(Records from a dataset)
○ ○ ○ ○ ○ ○ ○
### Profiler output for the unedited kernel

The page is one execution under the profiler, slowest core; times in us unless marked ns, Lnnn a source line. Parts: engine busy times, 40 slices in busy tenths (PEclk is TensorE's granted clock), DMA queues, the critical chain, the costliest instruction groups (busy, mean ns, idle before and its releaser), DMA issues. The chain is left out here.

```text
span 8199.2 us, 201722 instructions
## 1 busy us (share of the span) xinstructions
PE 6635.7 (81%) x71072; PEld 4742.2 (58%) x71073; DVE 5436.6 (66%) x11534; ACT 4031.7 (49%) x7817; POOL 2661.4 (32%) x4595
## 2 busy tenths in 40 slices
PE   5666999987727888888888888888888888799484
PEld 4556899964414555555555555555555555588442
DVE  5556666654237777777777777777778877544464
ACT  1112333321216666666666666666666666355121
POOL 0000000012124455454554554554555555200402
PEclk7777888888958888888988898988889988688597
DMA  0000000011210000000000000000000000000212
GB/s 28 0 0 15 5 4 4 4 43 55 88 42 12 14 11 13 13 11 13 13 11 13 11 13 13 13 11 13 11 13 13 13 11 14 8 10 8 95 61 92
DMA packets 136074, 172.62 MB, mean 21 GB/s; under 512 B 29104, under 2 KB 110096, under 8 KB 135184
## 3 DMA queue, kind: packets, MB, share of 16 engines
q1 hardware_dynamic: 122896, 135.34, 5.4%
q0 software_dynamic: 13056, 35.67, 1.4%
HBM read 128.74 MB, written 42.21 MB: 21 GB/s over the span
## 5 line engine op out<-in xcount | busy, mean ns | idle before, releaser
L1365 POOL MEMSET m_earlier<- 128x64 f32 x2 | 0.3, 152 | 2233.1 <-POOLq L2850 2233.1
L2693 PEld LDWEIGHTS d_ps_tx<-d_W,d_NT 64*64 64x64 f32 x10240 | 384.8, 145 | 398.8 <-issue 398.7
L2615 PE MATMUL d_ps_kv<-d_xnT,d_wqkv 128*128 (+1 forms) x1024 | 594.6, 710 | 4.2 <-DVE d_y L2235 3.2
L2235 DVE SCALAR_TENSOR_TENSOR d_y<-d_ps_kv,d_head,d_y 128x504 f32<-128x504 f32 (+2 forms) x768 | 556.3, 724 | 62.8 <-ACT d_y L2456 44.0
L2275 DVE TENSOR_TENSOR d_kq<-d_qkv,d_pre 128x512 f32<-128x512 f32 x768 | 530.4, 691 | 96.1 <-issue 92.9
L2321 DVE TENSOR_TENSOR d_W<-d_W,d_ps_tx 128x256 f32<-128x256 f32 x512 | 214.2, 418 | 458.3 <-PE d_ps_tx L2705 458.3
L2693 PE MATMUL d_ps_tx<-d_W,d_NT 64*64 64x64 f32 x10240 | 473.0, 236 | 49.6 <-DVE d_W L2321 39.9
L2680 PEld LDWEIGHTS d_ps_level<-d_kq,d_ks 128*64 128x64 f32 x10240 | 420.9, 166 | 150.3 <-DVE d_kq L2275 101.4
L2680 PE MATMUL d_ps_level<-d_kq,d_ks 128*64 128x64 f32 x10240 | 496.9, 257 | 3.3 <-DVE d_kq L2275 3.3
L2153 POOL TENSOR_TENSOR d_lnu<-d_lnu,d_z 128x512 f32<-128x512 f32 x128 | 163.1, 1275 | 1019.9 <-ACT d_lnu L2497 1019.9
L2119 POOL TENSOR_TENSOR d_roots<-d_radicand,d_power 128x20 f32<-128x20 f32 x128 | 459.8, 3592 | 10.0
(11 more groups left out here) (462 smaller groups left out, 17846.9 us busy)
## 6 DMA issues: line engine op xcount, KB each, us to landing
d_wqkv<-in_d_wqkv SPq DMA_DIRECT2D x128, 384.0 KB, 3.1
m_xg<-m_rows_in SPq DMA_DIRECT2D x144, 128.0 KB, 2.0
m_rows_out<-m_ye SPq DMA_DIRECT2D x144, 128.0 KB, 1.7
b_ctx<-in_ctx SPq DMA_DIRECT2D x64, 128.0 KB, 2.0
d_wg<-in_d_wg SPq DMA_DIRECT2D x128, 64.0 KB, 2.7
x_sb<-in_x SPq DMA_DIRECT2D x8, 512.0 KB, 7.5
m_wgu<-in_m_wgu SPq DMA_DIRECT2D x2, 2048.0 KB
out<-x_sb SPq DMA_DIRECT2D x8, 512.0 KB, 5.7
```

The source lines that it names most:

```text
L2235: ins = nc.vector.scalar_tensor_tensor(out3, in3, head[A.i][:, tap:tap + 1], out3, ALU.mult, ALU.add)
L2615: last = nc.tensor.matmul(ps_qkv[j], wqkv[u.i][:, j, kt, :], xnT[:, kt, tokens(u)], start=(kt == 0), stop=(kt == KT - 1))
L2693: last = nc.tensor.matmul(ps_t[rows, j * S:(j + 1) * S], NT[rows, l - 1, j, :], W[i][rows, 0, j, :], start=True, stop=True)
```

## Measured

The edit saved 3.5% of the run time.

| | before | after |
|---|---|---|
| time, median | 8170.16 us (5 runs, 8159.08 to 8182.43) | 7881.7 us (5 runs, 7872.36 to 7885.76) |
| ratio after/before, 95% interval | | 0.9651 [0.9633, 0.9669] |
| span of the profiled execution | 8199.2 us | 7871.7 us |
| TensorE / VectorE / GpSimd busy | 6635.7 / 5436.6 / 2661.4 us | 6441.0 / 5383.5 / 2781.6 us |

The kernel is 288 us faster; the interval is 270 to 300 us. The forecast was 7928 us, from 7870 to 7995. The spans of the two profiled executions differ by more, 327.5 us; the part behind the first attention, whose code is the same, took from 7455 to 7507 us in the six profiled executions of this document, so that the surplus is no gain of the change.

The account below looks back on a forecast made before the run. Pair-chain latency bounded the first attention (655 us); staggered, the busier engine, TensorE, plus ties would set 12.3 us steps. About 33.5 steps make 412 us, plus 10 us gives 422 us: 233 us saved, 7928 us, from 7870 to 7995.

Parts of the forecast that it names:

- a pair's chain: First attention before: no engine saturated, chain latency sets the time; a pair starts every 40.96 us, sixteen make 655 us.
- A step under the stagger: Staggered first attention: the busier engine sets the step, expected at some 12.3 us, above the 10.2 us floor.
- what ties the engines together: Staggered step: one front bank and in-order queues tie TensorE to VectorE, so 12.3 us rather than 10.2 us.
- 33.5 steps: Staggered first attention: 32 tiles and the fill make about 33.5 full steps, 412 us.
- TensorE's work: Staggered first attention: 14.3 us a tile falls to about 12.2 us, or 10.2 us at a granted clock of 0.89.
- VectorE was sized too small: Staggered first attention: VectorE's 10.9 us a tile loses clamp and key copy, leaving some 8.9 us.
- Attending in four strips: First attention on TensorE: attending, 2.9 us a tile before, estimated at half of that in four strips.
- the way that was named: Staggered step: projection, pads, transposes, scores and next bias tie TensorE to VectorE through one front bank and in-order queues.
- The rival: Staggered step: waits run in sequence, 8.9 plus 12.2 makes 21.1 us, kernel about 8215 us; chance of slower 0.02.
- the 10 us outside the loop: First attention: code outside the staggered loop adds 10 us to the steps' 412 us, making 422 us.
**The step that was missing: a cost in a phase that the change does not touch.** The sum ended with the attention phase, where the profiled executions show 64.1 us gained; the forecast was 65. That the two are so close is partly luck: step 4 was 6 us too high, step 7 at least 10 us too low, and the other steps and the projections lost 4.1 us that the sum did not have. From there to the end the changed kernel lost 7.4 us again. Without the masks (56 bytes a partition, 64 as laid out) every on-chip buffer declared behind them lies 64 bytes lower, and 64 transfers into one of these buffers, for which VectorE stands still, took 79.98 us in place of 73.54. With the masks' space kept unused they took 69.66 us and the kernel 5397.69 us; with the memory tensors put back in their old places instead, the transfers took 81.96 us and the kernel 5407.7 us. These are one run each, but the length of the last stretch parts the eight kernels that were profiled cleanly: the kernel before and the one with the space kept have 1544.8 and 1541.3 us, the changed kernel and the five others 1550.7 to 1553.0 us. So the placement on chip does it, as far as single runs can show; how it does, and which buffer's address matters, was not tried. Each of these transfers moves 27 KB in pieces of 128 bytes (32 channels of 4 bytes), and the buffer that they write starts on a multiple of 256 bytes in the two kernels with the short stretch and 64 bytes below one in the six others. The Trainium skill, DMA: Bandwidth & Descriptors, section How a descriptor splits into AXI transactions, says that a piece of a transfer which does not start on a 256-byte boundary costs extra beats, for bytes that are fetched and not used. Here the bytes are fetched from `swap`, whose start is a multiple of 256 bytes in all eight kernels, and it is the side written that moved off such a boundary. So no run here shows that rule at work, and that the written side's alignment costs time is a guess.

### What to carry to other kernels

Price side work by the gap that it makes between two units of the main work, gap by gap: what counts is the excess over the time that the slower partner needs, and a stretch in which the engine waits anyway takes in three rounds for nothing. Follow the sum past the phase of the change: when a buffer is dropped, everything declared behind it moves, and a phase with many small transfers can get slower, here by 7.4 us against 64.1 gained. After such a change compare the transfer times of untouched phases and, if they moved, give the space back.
○ ○ ○ ○ ○ ○ ○
TASK PROMPT:
Of the entries above, repeat exactly the lines between the line with "- 33.5 steps: Staggered" and the line with "- the 10 us", inclusive, and no others.

REPLY TO THE TASK:
- 33.5 steps: Staggered first attention: 32 tiles and the fill make about 33.5 full steps, 412 us.
- TensorE's work: Staggered first attention: 14.3 us a tile falls to about 12.2 us, or 10.2 us at a granted clock of 0.89.
- VectorE was sized too small: Staggered first attention: VectorE's 10.9 us a tile loses clamp and key copy, leaving some 8.9 us.
- Attending in four strips: First attention on TensorE: attending, 2.9 us a tile before, estimated at half of that in four strips.
- the way that was named: Staggered step: projection, pads, transposes, scores and next bias tie TensorE to VectorE through one front bank and in-order queues.
- The rival: Staggered step: waits run in sequence, 8.9 plus 12.2 makes 21.1 us, kernel about 8215 us; chance of slower 0.02.
- the 10 us outside the loop: First attention: code outside the staggered loop adds 10 us to the steps' 412 us, making 422 us.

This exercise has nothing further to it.